YOUR OBJECTIVE — Which lines in the data below contain the word "semaphores"? Pull each of them out.
--*--
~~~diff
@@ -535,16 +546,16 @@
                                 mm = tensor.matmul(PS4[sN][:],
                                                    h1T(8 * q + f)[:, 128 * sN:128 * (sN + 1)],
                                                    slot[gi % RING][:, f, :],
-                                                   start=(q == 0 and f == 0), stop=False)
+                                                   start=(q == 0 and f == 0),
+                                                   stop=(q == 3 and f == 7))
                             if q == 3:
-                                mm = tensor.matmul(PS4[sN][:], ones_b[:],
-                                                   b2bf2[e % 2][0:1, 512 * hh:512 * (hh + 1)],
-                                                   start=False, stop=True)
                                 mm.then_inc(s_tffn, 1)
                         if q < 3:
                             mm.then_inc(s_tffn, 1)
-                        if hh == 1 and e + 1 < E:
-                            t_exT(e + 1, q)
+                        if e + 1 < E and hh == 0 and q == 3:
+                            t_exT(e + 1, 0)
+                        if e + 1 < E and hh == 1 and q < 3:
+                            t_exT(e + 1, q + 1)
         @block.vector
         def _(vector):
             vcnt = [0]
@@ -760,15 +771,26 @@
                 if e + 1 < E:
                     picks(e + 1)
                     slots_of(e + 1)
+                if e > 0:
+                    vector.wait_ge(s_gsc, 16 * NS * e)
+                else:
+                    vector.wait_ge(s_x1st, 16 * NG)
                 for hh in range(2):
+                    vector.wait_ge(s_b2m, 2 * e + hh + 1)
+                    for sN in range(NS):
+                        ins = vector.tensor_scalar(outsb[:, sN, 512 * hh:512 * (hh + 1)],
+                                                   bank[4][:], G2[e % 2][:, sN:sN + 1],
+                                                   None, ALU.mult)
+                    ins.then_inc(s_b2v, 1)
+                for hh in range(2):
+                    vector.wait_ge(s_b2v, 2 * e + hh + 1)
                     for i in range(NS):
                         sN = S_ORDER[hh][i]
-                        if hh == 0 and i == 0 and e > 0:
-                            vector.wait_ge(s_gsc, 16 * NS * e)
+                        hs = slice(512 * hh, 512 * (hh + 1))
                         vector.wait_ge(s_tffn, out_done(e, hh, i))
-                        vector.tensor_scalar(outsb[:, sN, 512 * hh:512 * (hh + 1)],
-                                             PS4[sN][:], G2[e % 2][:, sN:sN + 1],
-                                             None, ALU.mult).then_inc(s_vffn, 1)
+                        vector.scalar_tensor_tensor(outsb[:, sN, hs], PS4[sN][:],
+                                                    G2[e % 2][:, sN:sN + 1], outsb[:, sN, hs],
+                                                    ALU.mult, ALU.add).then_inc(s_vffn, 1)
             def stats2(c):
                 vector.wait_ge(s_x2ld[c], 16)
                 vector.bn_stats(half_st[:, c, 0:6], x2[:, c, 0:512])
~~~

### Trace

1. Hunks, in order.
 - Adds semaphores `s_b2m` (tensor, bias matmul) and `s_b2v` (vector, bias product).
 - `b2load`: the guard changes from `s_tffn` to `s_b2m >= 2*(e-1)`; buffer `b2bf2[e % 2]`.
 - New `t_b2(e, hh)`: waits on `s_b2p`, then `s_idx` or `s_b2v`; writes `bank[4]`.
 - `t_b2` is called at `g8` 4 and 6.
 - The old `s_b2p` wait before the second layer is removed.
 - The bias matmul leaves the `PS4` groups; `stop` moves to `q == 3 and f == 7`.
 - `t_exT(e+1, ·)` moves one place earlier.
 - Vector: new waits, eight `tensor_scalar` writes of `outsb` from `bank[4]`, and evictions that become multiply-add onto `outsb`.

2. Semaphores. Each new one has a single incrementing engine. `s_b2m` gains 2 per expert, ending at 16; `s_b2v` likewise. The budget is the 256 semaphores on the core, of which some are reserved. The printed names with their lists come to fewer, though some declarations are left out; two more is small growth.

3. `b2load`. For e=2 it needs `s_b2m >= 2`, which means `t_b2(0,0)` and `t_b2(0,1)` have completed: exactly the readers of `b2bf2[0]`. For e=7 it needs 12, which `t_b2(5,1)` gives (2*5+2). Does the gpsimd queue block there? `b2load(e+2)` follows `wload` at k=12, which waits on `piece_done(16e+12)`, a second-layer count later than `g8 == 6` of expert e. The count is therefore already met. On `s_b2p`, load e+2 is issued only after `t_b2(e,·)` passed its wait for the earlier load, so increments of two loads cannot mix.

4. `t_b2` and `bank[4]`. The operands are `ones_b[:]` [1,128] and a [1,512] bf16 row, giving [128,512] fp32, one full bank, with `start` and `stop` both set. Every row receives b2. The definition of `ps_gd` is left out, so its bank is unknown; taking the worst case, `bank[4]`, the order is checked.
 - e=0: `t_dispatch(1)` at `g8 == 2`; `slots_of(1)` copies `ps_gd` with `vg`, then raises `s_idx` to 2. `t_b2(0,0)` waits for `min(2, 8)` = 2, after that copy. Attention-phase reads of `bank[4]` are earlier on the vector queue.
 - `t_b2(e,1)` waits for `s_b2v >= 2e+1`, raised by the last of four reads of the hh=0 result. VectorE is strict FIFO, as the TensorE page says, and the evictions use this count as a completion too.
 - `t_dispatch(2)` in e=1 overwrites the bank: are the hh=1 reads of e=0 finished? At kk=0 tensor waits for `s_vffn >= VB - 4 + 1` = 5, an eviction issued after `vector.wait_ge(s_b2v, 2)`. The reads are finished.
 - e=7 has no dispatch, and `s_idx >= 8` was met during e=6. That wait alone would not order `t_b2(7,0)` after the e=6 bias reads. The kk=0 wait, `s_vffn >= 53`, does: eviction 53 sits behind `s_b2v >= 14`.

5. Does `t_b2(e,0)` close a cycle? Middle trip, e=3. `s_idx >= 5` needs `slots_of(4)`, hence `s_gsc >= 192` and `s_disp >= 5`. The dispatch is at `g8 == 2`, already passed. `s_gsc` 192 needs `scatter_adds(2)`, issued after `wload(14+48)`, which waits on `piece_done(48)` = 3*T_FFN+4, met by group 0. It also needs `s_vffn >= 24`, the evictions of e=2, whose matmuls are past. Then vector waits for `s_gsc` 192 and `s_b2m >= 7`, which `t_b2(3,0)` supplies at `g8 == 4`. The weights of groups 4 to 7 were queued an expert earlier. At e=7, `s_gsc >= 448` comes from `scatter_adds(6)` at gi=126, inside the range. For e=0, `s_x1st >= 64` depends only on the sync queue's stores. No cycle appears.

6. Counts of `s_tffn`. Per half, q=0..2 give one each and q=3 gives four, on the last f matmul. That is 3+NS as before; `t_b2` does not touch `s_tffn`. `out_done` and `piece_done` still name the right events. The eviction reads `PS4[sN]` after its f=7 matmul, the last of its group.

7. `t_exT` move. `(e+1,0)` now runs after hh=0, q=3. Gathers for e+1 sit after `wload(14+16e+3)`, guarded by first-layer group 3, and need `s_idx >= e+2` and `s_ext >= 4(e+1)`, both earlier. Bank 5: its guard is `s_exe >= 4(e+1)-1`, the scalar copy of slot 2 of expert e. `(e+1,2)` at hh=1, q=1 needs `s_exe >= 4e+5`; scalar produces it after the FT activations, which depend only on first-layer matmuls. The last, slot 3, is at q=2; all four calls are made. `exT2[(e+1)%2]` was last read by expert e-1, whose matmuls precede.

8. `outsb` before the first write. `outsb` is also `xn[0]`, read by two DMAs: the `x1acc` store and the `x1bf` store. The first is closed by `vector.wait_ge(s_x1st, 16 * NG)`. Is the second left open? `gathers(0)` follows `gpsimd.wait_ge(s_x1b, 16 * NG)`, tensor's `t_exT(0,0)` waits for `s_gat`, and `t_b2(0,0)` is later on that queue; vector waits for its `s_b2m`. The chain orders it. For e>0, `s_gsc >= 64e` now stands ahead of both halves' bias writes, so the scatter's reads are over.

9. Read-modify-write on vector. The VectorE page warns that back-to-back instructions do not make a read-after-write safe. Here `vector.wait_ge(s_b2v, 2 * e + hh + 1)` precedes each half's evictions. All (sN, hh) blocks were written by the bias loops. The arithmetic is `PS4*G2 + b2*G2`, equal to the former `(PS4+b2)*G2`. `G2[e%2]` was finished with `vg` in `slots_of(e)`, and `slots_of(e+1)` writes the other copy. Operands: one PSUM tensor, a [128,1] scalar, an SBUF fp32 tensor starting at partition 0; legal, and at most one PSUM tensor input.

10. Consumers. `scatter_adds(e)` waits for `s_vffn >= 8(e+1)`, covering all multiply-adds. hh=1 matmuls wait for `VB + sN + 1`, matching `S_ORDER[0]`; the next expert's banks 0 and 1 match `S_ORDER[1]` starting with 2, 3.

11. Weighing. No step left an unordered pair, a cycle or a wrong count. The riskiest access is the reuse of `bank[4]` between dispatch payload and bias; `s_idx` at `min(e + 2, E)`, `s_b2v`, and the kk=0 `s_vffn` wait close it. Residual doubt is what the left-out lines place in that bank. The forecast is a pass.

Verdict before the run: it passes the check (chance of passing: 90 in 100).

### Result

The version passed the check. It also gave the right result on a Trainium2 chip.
--*--
YOUR RESPONSE —
 - Adds semaphores `s_b2m` (tensor, bias matmul) and `s_b2v` (vector, bias product).
2. Semaphores. Each new one has a single incrementing engine. `s_b2m` gains 2 per expert, ending at 16; `s_b2v` likewise. The budget is the 256 semaphores on the core, of which some are reserved. The printed names with their lists come to fewer, though some declarations are left out; two more is small growth.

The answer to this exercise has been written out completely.